'Cybersquatting' criminals profit on big brand name products

By Mani Raj

Advertisers are spending more money online but big brand name firms are losing their reputation, customers and millions of dollars in sales, to shady marketers.

According to a report by MarkMonitor, deceptive marketing tactics to build traffic for rogue sites to sell fake branded products rose 17%, last year.

These shady marketers are using so-called cybersquatting to digitally steal credit card information, generate clicks on ads to skim revenue from online ad networks or to sell fake products like pharmaceuticals or expensive handbags.

These rogue marketers target electronics, sports apparel, luxury brands and pharmaceutical brands the most.
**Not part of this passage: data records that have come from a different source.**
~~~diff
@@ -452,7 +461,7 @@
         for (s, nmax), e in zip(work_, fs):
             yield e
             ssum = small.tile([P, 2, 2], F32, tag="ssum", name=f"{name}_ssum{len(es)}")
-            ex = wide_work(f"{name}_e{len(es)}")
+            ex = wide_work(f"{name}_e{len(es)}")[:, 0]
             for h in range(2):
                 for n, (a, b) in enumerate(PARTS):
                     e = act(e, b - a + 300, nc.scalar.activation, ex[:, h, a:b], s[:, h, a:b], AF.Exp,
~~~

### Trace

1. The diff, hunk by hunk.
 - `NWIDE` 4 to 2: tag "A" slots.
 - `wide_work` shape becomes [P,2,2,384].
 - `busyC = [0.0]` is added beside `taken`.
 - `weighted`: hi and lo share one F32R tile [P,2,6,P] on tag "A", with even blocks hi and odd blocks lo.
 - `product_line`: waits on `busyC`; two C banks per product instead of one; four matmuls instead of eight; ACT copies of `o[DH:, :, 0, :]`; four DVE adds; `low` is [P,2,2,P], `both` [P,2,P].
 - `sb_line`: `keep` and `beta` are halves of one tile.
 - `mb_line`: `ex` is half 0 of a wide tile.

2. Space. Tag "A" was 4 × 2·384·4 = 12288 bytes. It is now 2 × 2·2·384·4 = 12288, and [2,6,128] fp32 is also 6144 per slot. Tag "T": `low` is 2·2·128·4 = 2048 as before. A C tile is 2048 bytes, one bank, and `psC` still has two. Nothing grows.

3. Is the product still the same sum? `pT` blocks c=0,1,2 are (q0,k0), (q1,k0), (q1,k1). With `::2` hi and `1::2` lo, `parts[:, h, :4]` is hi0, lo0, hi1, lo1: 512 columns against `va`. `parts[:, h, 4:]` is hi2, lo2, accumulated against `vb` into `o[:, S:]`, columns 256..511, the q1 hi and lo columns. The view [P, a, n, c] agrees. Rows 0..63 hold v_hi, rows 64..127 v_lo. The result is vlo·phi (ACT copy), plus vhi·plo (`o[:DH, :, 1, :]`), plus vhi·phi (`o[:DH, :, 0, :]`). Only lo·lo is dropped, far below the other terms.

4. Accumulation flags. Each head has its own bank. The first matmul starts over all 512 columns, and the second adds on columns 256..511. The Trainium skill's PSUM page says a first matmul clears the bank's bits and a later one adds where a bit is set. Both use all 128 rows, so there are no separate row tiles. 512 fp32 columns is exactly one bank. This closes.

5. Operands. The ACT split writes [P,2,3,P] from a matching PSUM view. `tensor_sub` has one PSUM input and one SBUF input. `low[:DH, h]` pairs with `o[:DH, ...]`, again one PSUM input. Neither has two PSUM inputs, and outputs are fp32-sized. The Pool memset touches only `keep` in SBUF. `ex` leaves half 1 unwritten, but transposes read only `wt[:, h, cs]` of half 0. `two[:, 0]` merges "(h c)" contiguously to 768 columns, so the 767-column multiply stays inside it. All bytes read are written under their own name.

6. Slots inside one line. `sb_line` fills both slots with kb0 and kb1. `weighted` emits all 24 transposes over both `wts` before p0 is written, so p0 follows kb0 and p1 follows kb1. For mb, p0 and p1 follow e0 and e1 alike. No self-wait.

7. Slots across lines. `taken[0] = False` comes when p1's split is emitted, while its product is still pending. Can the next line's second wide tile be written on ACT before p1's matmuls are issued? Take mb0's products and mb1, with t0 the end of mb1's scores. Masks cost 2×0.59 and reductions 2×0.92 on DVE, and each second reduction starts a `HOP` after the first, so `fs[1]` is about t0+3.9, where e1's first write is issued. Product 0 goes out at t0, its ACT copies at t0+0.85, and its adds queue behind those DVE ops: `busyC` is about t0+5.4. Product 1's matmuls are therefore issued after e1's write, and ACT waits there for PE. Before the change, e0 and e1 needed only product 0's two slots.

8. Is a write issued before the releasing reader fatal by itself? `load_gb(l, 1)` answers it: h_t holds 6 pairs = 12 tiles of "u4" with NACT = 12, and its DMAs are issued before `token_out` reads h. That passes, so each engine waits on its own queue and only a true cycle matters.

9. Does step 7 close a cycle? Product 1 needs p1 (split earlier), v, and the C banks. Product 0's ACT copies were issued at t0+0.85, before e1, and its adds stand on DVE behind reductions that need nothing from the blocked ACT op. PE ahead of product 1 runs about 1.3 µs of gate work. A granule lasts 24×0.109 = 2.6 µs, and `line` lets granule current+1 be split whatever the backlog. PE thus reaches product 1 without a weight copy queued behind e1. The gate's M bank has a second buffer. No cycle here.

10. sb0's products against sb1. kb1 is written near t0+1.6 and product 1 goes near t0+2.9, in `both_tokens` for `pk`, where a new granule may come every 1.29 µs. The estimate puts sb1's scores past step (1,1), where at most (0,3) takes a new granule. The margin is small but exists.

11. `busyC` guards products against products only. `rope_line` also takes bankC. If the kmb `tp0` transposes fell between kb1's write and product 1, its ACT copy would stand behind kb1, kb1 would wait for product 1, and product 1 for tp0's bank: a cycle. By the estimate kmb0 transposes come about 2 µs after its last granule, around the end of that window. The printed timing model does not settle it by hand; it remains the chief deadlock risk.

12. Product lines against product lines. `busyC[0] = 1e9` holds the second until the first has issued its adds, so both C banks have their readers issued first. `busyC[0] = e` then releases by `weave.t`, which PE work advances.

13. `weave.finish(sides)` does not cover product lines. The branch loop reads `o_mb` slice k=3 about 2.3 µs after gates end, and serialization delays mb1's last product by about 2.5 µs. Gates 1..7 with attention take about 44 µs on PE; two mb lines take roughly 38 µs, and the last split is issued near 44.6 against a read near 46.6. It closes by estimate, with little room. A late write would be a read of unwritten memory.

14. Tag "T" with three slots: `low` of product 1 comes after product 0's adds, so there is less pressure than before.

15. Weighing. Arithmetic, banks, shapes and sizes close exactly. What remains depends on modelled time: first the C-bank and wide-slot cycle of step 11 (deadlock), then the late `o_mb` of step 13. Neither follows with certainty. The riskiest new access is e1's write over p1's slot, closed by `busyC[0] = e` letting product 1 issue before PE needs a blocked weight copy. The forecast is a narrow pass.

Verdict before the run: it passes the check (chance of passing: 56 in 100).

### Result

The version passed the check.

They cost these brand name companies about $175 billion worldwide in lost revenue.

The daily incidences of cybersquatting against 30 of the top global brands rose to 449,484 last year versus 382,246 in 2007. Recent study says that big brands are more vulnerable to infringement online compared to other media as 29.5% of the 300 companies reported brand infringement on the internet versus 22.6% in other media.

Despite the big loss suffered by companies to cyber criminals, few of them invest in protecting their brands online. The report said 52% of the companies spend less than $100,000 on brand protection each year. Only 2.7% of them said they spend $5 million or more.